Listed records below:
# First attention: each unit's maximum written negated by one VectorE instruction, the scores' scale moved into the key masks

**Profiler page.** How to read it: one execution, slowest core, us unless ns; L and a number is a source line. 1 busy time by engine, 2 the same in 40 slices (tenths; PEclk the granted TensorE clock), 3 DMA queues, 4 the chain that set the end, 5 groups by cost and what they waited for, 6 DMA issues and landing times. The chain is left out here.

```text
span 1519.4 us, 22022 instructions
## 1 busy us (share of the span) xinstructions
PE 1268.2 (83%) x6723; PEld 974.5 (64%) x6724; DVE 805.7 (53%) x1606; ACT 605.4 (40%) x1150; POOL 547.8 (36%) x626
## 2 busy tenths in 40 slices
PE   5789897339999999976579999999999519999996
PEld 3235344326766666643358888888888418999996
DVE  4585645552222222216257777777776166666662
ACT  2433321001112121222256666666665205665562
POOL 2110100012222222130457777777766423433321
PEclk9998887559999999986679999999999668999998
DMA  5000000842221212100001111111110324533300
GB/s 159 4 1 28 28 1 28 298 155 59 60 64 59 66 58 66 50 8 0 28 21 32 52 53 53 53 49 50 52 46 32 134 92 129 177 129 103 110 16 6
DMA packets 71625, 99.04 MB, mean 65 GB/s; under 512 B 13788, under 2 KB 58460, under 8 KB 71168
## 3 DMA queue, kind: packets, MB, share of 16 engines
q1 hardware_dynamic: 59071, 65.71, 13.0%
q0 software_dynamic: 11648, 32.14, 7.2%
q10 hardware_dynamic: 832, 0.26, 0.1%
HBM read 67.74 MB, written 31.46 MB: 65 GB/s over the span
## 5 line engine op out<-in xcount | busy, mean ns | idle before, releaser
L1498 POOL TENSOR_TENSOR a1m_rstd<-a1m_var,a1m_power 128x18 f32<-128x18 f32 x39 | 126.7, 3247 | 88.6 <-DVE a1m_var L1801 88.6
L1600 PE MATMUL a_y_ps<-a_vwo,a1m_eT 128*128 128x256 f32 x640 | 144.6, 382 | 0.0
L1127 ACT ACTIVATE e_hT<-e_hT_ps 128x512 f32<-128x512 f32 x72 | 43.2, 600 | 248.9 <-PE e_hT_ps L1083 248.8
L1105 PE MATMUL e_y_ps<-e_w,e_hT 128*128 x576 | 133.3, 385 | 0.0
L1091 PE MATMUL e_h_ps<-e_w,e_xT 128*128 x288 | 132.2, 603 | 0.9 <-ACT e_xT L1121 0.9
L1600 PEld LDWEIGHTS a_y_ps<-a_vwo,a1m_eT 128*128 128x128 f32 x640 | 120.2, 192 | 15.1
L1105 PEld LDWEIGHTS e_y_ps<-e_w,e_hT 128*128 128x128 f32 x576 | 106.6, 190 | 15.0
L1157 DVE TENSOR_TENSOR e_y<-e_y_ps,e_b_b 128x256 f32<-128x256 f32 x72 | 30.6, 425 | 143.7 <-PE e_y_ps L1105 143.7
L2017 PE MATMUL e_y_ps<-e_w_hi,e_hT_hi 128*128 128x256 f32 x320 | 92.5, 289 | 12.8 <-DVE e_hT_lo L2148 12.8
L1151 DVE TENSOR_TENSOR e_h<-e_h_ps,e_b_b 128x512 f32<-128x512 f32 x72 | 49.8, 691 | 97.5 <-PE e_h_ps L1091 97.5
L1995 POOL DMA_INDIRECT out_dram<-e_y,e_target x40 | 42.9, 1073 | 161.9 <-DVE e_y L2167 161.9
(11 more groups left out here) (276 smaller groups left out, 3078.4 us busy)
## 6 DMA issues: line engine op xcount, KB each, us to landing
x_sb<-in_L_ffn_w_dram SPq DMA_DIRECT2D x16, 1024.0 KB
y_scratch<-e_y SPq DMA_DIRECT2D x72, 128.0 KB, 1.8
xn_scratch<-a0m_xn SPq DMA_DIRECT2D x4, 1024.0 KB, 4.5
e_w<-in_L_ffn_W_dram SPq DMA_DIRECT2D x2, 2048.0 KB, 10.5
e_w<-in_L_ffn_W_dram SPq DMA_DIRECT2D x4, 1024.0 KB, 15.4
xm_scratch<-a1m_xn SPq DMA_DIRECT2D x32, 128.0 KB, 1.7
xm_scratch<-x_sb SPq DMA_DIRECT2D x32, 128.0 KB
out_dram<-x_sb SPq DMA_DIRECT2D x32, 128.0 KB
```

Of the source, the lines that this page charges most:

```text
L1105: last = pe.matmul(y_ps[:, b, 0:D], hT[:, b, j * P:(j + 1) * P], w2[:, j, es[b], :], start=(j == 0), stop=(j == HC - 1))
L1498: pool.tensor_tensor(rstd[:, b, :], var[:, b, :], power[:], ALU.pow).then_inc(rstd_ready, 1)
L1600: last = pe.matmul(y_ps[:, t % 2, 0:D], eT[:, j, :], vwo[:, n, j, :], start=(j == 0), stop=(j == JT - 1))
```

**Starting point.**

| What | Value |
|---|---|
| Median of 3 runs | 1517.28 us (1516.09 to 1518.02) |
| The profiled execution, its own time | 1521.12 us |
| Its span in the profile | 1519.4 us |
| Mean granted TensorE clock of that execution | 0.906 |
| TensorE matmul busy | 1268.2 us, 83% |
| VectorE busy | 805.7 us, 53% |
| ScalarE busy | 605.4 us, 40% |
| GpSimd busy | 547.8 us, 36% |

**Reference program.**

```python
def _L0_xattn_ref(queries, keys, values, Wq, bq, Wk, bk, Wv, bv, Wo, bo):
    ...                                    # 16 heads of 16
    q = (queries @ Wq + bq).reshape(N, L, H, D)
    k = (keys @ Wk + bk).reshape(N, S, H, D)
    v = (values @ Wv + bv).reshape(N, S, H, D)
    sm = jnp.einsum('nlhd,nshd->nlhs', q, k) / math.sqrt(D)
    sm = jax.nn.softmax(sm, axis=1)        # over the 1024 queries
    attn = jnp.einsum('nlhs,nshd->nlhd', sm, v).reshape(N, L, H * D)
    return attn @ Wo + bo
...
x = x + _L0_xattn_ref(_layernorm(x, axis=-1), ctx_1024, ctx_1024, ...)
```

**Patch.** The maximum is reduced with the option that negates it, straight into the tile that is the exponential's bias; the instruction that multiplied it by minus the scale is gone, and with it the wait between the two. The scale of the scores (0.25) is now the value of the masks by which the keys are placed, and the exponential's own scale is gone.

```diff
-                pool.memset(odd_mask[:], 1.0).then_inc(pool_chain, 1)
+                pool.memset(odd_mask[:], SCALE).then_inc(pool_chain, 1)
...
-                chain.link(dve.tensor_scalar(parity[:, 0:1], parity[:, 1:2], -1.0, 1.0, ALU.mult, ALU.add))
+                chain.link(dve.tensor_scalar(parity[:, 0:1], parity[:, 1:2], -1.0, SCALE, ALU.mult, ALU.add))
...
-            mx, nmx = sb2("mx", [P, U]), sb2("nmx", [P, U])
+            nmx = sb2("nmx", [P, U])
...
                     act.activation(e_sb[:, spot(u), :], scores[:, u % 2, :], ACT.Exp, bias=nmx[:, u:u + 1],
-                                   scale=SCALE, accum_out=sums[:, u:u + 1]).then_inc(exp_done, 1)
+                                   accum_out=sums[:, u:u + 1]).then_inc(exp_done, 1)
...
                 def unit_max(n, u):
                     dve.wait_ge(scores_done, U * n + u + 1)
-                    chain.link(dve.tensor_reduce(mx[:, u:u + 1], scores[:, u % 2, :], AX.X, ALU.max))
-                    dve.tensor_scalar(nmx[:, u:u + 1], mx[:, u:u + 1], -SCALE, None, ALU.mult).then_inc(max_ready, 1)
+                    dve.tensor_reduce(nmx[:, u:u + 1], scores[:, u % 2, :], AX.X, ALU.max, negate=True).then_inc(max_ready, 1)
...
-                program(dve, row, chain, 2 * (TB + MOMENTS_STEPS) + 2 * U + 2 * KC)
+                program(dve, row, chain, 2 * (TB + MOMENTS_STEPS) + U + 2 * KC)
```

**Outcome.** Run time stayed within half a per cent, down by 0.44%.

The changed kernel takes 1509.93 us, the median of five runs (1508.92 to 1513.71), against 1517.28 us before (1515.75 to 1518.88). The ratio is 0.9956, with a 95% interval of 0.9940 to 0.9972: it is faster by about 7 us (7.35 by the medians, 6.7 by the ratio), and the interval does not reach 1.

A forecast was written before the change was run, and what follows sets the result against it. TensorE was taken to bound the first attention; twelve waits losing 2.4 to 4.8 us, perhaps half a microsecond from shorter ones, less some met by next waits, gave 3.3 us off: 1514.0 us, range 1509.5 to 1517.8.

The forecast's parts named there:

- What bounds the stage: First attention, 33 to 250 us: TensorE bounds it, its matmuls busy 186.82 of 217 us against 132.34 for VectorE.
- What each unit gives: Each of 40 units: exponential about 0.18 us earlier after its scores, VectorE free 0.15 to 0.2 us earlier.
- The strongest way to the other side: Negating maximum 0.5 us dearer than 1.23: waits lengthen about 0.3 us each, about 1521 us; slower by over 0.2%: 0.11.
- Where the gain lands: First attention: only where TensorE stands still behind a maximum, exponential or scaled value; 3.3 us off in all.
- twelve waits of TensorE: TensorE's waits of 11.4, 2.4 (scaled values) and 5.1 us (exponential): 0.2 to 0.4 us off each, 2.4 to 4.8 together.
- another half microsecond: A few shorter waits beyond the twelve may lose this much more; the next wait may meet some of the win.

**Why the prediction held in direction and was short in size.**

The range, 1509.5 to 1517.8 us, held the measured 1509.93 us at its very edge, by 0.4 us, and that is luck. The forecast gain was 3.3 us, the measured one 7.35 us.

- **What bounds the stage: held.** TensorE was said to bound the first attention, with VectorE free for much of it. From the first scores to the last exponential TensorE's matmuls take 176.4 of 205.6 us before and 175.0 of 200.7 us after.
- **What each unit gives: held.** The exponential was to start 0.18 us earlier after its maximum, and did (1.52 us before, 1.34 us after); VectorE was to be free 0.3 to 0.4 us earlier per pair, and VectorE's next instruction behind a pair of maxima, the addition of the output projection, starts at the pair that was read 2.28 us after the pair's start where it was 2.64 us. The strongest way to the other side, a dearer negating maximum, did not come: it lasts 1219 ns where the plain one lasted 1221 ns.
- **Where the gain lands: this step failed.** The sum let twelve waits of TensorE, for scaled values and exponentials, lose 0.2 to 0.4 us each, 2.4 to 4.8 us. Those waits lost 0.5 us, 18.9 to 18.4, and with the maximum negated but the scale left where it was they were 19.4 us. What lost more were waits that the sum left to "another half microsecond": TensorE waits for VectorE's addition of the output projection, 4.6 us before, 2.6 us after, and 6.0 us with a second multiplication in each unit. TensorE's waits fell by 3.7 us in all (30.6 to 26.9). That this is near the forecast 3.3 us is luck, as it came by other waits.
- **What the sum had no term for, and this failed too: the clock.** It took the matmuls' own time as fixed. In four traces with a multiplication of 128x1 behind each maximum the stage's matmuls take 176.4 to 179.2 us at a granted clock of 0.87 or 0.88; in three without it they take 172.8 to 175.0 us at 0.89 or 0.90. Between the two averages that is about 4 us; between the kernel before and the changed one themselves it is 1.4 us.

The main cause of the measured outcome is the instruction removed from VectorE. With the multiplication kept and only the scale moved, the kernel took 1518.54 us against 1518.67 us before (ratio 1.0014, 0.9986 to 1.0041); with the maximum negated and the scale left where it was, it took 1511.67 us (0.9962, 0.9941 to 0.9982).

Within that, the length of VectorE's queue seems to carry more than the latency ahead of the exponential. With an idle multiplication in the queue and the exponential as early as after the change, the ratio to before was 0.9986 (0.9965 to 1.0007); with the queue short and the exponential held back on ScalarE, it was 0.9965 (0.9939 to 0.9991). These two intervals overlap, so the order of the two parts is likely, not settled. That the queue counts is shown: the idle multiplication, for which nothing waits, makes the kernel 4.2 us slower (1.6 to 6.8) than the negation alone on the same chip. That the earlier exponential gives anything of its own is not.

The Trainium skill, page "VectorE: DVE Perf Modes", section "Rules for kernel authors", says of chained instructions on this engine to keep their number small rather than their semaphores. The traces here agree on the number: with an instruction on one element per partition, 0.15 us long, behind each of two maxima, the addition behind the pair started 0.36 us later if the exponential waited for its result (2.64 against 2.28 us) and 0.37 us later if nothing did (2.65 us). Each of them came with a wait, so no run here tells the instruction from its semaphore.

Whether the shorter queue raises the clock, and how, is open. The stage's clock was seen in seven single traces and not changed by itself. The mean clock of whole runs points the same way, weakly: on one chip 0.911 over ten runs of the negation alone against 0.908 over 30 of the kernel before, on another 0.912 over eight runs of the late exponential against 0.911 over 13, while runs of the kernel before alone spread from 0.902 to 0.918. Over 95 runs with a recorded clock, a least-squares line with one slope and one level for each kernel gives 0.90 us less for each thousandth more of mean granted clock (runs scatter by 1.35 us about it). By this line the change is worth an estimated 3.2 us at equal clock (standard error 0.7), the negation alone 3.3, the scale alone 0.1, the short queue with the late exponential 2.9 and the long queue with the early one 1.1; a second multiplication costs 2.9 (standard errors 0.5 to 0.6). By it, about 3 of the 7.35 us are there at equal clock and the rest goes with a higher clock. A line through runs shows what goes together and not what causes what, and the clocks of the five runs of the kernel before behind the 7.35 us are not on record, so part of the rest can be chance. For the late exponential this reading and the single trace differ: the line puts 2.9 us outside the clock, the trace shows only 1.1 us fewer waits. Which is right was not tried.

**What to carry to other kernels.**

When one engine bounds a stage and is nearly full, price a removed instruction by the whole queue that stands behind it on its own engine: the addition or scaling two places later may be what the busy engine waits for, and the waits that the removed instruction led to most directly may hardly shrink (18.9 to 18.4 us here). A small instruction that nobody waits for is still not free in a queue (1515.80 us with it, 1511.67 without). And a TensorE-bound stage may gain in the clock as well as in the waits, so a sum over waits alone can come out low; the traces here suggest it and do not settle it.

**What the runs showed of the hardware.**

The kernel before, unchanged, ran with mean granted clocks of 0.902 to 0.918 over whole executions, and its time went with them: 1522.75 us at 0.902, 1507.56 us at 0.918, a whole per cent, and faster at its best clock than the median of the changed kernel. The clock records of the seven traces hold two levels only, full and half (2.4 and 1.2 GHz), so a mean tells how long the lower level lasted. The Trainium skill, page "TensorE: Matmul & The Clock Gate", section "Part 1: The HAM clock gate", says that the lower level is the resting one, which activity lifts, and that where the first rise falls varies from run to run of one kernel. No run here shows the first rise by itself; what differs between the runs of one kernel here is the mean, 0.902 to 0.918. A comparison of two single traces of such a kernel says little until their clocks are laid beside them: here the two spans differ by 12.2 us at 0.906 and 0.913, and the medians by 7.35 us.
End of Listed records.
Copy each line containing the word "einsum" from the data.

    sm = jnp.einsum('nlhd,nshd->nlhs', q, k) / math.sqrt(D)
    attn = jnp.einsum('nlhs,nshd->nlhd', sm, v).reshape(N, L, H * D)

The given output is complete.